* What is being asked *
Find every line in the records below that holds the word "them", and copy each one.

* Supplied information *

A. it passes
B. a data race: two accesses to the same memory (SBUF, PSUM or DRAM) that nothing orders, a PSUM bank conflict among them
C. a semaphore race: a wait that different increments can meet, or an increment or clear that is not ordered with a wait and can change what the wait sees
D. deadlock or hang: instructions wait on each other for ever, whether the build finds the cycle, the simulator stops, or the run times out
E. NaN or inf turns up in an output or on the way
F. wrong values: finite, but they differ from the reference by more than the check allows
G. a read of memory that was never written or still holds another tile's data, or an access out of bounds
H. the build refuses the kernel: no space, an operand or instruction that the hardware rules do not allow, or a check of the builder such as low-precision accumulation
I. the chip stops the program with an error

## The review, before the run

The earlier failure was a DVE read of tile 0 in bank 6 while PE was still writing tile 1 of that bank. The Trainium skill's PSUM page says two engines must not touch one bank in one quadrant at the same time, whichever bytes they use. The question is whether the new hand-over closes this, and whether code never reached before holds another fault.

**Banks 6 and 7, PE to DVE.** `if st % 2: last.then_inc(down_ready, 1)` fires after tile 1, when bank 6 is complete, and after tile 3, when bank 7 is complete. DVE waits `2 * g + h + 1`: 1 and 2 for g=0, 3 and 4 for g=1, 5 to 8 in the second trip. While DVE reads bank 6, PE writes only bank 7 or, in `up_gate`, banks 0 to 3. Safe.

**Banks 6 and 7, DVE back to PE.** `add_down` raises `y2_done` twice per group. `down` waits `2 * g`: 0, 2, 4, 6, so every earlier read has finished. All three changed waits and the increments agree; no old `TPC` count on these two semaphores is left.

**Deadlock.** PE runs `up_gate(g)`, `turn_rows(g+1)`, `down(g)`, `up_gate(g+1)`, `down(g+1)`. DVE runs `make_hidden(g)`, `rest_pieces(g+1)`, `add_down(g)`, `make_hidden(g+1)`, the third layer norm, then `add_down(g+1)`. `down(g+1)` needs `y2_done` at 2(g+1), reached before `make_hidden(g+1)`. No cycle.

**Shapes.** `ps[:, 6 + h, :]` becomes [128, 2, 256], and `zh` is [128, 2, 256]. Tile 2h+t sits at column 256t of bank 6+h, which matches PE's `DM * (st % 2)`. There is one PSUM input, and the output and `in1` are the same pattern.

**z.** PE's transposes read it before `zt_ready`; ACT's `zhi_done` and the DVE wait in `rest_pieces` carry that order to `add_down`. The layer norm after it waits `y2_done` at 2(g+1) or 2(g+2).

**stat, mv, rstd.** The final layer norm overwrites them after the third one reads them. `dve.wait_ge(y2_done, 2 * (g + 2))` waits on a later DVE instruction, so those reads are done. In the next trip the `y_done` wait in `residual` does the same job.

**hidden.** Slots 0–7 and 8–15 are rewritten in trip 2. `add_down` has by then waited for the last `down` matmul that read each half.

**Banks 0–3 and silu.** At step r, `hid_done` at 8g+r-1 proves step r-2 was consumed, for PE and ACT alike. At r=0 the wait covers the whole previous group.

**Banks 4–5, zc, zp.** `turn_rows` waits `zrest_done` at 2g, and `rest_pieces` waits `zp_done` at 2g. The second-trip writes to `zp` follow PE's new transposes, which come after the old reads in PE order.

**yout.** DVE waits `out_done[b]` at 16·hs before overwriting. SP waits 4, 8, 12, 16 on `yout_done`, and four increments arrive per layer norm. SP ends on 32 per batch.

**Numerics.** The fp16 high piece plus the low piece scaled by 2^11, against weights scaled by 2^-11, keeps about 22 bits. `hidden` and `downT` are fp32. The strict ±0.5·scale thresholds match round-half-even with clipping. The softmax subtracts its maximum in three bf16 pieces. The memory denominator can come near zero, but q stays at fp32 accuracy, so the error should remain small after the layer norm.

* Result of the task *
B. a data race: two accesses to the same memory (SBUF, PSUM or DRAM) that nothing orders, a PSUM bank conflict among them
**stat, mv, rstd.** The final layer norm overwrites them after the third one reads them. `dve.wait_ge(y2_done, 2 * (g + 2))` waits on a later DVE instruction, so those reads are done. In the next trip the `y_done` wait in `residual` does the same job.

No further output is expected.